The Unconsidered Voice

So there’s this guy named Elon Musk, and the other day he suggested that the social media platform Twitter, which he insists is actually called X, is going to get rid of the blocking feature, which is sort of like a ship’s captain announcing that it will get rid of the “hull” feature, provided you accept that in this metaphor the water is a stand-in for hordes of Nazi bullies and other disturbing and disturbed and mostly right wing harassers of mostly women and other marginalized people. And everyone got in a rather understandable tizzy about this, because it turns out that this Musk chap actually owns Twitter, which means he gets to do whatever he wants with it no matter how destructive what he wants to do might be, and he’s done other destructive things with the platform in the recent past, and almost all of them are aligned with taking the side of bullies both Nazi and otherwise. Will he really do it? Who knows? He might know, but even that much is uncertain. He certainly supports the right of bullies, Nazi or otherwise, to bully everyone else, and the sees it as everyone else’s responsibility to have to endlessly listen to bullies to be an important part of what he refers to as “free speech.”

Today all this has me thinking about persuasion, and how important everyone agrees persuasion is. It’s sort of a given, when faced with supremacists and other bullies, that it is the responsibility of the rest of us to persuade them away from their ugly beliefs, and to persuade other people that the bullies are wrong, by engaging them in good-faith argument.

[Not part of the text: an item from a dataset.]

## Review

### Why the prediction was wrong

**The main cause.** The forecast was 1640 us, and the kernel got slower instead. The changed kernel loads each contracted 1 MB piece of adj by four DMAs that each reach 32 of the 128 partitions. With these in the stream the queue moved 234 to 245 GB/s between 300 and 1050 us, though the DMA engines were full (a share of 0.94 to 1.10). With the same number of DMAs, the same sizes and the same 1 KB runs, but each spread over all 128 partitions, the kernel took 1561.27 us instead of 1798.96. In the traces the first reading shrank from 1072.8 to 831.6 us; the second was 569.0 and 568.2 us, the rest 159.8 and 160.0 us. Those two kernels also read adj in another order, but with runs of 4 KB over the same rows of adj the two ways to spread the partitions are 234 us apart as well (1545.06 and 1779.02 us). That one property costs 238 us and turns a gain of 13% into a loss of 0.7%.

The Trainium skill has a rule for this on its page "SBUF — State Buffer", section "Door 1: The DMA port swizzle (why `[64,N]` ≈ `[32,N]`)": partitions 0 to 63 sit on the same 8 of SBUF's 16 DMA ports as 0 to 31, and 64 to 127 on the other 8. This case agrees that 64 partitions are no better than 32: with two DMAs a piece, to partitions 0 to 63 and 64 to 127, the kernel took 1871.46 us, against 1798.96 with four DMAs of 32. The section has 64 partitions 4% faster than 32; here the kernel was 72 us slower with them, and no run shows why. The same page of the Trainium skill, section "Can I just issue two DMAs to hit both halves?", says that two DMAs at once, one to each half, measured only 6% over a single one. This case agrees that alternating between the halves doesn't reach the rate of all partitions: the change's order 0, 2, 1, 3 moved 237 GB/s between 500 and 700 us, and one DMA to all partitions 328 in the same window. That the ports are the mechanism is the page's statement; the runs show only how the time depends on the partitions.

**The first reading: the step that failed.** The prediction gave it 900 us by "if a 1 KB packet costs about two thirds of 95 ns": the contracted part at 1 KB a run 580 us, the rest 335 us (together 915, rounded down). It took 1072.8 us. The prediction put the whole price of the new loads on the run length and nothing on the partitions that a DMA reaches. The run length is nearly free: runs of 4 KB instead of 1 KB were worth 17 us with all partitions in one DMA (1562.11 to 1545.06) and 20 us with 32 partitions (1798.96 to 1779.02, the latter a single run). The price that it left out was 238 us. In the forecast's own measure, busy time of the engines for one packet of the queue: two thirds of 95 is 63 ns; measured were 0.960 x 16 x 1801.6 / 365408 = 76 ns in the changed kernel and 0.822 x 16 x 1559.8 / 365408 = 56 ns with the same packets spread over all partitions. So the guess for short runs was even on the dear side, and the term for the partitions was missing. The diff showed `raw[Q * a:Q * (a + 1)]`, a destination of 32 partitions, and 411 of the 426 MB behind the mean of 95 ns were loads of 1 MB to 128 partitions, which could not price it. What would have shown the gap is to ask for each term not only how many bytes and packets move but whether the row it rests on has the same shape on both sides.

And who could deny that persuading somebody toward needed change would make that needed change more likely? So persuasion would seem to be in order.

Yet I notice there’s not as much talk about what persuasion actually is, and how persuasion works, and I find that interesting.

Let me tell you a story.

Long ago, some travelers found themselves lost in the desert, and they knew their situation was desperate. It was decided that their one hope was to find the oasis, which they happened to know was nearby1.

The travelers were lucky. They had not one leader, but two, and both of them were very wise. Unfortunately, the two leaders were divided on which direction to travel. The first leader was certain that the oasis lay to the north. The second believed it lay to the south. The two leaders could not agree, and soon they were arguing.

Among the travelers was a fool, who rather than join in the fray kept to the narrow shade of a rock outcropping. Seeking more comfort, he thought to dig a deep hole in the sand for shelter using a nearby rock as a crude spade. But as he lifted the rock, he uncovered a scarab, who shrieked “please, traveler, do not take my home from me!”

The fool quickly replaced the rock and apologized to the scarab, and heard from beneath the rock a grateful voice say “Thank you for your kind restraint, o friendly traveler. In gratitude, I offer this advice, from one who knows this desert well: for succor, look not to north or south, but to the west.”

When the fool returned to the party he discovered that the argument, which had grown ever more rancorous, had effected a split. Some of the travelers had resolved to follow the second leader to the south, while others had opted to follow the first leader into the north. The fool attempted to share what he had learned from the scarab, but none of his fellow travelers heeded him, for he was only a fool, and they did not believe in talking scarabs.

Yet the fool remembered the words he had received. When the parties began to move, the unpersuaded fool headed west alone, and a great many of the travelers of the northbound party, seeing his certainty, followed—so many, in fact, that even their grumbling leader found himself compelled to come along, though he insisted on taking the lead, and (the fool noted) kept trying to turn the party north. But the fool kept to the scarab’s direction, and each time enough travelers came with him that the first leader found his efforts at redirection repeatedly foiled.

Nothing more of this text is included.